• What you will do
Copy each line of the records below that has "uniform" in it.

==========

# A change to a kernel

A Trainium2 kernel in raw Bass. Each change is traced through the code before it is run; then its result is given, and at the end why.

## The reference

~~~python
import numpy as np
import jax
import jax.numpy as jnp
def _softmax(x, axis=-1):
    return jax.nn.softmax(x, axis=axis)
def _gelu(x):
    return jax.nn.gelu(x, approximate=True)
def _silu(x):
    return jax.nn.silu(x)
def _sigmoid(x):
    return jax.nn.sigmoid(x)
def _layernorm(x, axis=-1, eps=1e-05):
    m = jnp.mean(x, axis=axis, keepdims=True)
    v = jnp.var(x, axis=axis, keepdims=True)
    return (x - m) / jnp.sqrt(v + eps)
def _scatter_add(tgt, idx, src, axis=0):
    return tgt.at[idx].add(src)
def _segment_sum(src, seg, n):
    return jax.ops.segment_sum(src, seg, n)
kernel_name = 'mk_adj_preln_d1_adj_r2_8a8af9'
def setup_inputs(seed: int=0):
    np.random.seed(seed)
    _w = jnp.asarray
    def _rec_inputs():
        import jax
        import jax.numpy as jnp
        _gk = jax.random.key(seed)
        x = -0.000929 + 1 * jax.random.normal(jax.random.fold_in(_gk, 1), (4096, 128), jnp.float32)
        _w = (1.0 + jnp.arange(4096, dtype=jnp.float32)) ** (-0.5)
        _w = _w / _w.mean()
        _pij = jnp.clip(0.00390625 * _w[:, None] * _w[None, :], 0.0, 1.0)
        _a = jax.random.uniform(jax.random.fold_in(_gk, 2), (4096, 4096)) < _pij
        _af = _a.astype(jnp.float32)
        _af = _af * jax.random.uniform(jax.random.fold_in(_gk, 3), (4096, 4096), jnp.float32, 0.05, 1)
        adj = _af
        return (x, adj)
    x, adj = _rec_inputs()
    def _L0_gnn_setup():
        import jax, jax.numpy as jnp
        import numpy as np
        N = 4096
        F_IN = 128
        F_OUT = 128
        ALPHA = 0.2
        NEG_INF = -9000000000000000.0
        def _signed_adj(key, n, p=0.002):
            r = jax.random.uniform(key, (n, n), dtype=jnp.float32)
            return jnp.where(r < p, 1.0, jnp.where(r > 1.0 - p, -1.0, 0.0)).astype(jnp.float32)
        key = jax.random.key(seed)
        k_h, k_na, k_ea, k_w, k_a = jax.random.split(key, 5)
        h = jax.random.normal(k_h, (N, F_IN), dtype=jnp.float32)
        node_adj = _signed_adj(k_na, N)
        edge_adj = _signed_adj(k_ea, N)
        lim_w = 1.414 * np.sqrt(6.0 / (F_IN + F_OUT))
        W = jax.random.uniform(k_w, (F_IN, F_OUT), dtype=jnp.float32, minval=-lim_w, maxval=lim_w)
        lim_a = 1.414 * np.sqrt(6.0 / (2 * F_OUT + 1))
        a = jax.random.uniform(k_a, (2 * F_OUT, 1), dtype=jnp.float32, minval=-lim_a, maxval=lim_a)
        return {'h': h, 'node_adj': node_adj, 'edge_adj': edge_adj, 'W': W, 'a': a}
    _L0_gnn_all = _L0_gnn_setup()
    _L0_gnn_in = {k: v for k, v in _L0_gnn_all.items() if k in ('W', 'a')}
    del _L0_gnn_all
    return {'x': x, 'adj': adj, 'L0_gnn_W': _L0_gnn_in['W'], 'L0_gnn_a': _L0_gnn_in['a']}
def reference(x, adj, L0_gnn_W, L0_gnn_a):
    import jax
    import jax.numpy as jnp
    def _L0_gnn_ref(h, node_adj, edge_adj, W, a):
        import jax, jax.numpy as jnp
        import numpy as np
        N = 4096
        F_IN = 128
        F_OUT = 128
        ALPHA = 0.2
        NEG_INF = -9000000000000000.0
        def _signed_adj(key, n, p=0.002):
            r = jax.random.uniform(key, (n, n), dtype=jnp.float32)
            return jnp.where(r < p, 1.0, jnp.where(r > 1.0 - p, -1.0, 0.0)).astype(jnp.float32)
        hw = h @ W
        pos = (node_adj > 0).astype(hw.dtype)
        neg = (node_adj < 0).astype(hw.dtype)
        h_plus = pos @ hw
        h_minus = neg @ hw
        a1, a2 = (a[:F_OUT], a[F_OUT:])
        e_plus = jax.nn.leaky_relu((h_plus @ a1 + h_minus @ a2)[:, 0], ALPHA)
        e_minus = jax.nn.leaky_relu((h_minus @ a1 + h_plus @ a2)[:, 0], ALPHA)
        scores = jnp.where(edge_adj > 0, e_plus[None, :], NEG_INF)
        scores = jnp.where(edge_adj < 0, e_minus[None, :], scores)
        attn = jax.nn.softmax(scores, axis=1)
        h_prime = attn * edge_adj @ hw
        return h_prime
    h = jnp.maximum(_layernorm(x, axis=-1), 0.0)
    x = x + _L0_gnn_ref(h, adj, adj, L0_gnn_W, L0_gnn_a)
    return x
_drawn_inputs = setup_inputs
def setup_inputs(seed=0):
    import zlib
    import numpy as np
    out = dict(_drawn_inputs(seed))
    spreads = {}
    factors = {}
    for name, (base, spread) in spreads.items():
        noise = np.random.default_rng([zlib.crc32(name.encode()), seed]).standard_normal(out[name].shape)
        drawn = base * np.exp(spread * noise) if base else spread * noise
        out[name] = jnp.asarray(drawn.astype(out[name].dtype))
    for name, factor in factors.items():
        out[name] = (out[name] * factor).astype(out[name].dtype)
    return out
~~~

==========

• Response to this task
        _a = jax.random.uniform(jax.random.fold_in(_gk, 2), (4096, 4096)) < _pij
        _af = _af * jax.random.uniform(jax.random.fold_in(_gk, 3), (4096, 4096), jnp.float32, 0.05, 1)
            r = jax.random.uniform(key, (n, n), dtype=jnp.float32)
        W = jax.random.uniform(k_w, (F_IN, F_OUT), dtype=jnp.float32, minval=-lim_w, maxval=lim_w)
        a = jax.random.uniform(k_a, (2 * F_OUT, 1), dtype=jnp.float32, minval=-lim_a, maxval=lim_a)
            r = jax.random.uniform(key, (n, n), dtype=jnp.float32)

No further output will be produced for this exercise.